The problem -> Of all the lines below, output only those starting at the one with "put too low." and ending at the one with "hides the wait.", both ends included, exactly as written.

Stored records
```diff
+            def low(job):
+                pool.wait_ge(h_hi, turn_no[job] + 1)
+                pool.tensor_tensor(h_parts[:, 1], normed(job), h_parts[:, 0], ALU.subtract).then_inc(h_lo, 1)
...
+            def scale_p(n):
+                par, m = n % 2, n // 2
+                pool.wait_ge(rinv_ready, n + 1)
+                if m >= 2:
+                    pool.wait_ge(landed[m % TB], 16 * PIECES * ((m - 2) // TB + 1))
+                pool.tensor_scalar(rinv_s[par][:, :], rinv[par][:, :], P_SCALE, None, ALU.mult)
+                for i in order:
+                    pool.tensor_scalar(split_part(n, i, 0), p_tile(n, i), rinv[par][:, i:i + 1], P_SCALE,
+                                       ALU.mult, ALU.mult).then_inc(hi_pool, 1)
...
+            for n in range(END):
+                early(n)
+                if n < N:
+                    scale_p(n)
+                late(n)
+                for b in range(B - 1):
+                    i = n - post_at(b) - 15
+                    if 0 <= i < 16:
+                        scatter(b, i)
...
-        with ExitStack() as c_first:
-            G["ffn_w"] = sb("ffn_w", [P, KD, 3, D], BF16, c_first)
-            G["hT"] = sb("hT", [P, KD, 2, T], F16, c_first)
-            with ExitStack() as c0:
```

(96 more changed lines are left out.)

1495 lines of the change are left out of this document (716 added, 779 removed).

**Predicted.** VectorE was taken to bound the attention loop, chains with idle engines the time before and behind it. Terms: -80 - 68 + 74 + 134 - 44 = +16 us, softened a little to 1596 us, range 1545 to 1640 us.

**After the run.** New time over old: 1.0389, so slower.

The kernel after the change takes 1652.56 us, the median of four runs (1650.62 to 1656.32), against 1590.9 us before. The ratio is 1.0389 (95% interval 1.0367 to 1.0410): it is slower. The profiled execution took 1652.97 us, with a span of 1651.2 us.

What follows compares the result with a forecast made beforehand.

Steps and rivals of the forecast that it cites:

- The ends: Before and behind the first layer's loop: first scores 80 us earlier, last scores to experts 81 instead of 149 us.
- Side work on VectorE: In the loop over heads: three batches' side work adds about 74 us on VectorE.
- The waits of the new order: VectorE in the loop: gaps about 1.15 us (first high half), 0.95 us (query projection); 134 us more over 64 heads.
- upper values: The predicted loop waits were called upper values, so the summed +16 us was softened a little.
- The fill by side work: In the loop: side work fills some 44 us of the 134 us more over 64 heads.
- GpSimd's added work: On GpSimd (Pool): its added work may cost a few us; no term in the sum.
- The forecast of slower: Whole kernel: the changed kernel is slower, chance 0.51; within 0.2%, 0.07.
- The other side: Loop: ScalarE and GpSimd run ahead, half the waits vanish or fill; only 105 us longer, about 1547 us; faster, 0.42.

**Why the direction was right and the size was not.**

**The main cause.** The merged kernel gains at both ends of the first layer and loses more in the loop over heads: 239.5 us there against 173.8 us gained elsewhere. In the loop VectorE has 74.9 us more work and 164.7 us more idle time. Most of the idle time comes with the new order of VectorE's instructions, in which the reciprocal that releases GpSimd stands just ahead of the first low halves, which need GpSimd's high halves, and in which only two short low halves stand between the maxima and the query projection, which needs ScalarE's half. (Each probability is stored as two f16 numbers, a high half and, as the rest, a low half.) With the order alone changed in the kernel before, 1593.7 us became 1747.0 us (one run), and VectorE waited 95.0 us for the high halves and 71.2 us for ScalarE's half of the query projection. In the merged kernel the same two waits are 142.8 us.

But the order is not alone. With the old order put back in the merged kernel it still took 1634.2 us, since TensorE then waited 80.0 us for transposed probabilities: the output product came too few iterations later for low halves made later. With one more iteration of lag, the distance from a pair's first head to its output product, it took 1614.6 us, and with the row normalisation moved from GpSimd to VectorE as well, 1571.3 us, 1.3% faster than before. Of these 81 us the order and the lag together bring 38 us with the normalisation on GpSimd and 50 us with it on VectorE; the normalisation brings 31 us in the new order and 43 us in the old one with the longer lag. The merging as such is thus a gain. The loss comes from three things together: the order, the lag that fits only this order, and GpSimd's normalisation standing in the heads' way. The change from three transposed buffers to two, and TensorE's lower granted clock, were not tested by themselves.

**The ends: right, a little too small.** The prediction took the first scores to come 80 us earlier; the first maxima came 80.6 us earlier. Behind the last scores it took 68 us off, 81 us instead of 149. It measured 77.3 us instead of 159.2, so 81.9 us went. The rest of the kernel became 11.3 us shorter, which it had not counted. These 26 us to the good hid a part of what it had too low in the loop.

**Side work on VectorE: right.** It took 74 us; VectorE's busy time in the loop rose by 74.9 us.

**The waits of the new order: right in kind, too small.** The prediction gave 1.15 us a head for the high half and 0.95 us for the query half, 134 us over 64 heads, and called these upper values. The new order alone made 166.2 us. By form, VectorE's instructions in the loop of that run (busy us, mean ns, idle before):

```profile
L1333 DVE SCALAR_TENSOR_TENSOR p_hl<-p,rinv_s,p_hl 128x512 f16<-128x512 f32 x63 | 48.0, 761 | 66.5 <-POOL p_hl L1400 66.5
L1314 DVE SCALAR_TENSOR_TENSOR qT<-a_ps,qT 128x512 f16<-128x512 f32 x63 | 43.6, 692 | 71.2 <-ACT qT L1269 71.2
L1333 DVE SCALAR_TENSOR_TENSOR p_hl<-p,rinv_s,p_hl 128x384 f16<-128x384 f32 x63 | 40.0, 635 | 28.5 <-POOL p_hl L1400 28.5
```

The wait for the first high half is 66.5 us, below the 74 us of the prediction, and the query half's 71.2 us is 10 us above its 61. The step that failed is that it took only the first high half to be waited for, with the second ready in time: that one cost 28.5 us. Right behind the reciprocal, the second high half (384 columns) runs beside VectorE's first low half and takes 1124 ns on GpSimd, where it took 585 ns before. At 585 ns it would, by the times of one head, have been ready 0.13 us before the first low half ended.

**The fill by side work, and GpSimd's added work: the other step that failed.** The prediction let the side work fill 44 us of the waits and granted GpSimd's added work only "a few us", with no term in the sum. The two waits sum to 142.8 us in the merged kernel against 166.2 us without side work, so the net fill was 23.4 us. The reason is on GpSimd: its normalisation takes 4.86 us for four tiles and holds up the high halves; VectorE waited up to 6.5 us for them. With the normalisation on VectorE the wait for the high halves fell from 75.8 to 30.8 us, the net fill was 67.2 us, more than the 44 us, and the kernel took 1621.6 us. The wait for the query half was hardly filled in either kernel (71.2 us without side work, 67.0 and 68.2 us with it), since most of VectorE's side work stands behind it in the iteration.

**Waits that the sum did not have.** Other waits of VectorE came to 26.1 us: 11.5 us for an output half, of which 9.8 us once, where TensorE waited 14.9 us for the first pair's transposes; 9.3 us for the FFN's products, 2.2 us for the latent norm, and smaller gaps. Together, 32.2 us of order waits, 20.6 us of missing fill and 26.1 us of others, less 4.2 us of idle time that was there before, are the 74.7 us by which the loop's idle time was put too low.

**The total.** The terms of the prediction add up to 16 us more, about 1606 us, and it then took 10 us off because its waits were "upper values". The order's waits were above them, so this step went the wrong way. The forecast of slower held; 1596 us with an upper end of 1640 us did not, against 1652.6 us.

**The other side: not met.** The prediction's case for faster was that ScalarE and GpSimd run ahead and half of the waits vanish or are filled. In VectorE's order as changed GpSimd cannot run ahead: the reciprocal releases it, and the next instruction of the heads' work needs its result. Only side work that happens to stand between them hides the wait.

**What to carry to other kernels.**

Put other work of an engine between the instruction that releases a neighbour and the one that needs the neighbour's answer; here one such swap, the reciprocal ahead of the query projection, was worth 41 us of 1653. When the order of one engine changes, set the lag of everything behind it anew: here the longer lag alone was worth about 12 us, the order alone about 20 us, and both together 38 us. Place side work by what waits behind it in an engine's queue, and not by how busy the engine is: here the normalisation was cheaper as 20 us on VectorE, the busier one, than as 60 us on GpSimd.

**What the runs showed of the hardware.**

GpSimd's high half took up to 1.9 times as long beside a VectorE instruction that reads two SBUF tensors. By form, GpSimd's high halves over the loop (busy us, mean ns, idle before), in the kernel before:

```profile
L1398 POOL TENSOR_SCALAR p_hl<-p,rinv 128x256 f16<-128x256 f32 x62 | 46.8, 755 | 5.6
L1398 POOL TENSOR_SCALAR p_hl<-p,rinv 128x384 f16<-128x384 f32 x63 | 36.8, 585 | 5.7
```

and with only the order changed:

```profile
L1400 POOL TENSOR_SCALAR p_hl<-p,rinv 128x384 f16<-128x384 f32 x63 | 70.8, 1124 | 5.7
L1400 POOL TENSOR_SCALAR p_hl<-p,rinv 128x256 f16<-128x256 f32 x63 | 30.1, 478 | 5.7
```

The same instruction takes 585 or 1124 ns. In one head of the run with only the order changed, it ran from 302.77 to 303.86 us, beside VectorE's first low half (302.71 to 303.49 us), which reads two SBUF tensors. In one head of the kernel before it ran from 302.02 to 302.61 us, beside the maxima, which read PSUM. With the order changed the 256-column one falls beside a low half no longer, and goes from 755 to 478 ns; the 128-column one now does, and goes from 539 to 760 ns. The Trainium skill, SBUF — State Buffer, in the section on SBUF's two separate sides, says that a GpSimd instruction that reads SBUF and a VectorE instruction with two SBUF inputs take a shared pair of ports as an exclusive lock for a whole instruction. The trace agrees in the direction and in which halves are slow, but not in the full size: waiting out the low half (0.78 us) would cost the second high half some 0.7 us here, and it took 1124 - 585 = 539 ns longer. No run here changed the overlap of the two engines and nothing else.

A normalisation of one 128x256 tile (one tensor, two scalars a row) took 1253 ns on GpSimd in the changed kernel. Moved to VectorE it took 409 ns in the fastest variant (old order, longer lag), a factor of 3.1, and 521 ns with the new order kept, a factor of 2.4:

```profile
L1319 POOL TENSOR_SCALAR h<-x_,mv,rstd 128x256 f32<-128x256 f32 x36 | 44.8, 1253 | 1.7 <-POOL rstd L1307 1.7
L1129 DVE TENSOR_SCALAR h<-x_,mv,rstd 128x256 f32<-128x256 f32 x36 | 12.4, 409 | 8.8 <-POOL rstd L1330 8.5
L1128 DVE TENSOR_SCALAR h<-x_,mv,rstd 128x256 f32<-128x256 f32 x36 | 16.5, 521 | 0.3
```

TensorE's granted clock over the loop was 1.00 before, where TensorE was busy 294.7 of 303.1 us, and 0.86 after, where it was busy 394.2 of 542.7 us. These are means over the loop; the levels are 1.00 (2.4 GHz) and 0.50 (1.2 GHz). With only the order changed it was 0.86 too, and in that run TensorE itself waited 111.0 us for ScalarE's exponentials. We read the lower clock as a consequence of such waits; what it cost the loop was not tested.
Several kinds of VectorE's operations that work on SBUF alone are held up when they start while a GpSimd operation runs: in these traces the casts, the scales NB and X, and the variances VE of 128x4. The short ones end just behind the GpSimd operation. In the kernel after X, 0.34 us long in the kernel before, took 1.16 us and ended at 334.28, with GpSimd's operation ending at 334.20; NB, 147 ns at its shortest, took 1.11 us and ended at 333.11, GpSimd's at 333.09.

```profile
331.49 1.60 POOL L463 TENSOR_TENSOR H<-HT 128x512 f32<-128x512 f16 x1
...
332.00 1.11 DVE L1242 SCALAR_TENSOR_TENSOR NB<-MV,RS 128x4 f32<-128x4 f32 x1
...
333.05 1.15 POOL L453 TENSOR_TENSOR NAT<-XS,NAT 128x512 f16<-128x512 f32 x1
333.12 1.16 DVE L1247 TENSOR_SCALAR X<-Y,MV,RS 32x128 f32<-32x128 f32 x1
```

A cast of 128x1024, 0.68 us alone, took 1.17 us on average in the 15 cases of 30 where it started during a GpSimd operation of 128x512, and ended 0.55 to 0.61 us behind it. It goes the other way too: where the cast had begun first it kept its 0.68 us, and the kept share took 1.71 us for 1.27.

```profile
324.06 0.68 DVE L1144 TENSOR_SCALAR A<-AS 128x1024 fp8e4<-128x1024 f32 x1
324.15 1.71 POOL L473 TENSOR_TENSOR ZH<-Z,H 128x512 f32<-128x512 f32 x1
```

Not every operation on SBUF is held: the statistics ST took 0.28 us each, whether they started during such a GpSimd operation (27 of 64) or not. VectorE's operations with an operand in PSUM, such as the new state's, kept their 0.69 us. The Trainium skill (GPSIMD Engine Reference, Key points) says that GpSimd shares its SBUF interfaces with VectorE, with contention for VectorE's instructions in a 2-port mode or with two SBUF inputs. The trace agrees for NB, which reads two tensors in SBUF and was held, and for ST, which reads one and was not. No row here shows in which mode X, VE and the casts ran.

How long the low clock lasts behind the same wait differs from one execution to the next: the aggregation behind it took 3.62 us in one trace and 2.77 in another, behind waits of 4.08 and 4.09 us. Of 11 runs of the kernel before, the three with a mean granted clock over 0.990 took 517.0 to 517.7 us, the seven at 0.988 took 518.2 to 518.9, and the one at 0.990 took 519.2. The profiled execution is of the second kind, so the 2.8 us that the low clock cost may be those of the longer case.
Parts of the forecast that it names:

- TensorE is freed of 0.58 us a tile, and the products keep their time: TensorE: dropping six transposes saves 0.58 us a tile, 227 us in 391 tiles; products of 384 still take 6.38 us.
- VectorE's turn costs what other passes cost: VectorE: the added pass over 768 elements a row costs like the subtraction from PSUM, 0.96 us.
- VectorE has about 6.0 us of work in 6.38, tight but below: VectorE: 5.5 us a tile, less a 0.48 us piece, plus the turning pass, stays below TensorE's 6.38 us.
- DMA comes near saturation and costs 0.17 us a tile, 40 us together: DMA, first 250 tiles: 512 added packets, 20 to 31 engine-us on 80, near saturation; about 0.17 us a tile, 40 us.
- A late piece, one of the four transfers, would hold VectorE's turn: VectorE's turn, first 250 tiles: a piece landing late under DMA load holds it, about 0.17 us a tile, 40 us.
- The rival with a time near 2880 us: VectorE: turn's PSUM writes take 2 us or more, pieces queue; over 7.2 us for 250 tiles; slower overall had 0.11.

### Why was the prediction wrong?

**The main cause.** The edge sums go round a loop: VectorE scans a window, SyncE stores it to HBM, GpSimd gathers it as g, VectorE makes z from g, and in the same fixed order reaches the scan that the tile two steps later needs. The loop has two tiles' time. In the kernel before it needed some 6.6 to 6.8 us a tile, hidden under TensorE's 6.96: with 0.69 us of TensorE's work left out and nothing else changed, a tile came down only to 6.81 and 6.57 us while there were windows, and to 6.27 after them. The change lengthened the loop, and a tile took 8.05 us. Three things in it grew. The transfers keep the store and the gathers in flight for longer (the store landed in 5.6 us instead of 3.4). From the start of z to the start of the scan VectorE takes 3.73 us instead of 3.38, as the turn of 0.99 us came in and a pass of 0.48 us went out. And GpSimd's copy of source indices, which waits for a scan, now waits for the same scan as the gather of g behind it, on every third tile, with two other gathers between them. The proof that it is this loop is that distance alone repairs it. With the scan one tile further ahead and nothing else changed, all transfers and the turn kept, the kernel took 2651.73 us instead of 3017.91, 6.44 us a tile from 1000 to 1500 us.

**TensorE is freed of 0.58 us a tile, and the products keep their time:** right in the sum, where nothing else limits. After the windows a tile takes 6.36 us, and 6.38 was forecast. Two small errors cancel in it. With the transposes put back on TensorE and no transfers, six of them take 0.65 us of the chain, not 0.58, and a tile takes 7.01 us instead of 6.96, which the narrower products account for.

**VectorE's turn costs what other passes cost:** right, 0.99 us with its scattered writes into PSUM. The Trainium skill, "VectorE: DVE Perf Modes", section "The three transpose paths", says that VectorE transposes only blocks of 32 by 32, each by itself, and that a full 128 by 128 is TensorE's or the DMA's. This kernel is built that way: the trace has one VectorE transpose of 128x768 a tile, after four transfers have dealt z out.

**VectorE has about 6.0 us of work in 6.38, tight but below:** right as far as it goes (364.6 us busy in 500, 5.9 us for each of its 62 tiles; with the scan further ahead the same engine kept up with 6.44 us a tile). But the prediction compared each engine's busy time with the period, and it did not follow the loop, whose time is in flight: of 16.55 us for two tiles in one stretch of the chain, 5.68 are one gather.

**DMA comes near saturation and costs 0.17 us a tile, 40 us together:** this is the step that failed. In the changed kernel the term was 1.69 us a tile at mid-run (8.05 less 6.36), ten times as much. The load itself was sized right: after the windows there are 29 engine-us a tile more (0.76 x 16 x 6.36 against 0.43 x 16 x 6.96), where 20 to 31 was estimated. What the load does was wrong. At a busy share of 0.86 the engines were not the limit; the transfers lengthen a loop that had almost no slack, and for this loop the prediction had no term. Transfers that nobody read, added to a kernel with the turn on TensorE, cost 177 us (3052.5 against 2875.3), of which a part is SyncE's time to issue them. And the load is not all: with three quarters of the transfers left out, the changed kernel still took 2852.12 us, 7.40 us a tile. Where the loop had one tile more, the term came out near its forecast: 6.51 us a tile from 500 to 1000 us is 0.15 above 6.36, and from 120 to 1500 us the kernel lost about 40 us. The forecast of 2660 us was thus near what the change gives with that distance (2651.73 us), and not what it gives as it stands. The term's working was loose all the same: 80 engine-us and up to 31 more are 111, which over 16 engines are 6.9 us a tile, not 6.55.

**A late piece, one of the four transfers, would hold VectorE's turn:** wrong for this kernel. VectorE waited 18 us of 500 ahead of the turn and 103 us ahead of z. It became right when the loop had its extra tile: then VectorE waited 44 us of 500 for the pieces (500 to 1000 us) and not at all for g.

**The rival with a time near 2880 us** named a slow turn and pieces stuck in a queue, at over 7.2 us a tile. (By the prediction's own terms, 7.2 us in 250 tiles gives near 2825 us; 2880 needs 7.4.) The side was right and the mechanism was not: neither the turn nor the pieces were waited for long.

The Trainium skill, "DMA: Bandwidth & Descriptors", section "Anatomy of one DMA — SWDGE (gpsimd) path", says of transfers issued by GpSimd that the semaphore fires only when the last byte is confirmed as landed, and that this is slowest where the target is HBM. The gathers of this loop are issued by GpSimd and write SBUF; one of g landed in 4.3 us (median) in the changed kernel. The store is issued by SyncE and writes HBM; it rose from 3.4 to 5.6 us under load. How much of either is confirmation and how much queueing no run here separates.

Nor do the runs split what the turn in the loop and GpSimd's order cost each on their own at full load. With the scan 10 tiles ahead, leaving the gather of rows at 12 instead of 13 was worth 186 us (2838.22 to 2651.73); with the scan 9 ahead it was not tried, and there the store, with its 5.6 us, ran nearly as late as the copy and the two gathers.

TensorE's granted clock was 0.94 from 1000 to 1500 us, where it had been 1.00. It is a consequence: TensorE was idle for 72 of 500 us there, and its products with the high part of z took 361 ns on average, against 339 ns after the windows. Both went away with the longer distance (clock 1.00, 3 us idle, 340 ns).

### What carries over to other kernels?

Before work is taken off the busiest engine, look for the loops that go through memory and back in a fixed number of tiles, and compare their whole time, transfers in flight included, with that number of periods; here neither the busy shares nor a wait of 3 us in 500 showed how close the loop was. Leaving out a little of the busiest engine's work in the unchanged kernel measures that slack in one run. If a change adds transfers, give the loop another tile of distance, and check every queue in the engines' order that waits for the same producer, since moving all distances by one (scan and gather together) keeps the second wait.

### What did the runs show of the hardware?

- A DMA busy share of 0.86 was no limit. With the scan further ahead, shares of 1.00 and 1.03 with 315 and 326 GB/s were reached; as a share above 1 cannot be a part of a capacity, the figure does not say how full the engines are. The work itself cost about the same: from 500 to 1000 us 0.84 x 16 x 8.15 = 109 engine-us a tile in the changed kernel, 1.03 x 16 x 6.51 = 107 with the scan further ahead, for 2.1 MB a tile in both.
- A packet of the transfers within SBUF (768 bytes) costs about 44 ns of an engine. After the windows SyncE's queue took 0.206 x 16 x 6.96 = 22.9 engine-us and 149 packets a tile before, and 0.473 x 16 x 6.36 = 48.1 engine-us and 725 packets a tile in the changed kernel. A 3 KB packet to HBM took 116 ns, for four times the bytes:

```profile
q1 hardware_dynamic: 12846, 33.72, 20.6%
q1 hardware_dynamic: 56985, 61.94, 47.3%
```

Result of the task ->
**Waits that the sum did not have.** Other waits of VectorE came to 26.1 us: 11.5 us for an output half, of which 9.8 us once, where TensorE waited 14.9 us for the first pair's transposes; 9.3 us for the FFN's products, 2.2 us for the latent norm, and smaller gaps. Together, 32.2 us of order waits, 20.6 us of missing fill and 26.1 us of others, less 4.2 us of idle time that was there before, are the 74.7 us by which the loop's idle time was put too low.

**The total.** The terms of the prediction add up to 16 us more, about 1606 us, and it then took 10 us off because its waits were "upper values". The order's waits were above them, so this step went the wrong way. The forecast of slower held; 1596 us with an upper end of 1640 us did not, against 1652.6 us.

**The other side: not met.** The prediction's case for faster was that ScalarE and GpSimd run ahead and half of the waits vanish or are filled. In VectorE's order as changed GpSimd cannot run ahead: the reciprocal releases it, and the next instruction of the heads' work needs its result. Only side work that happens to stand between them hides the wait.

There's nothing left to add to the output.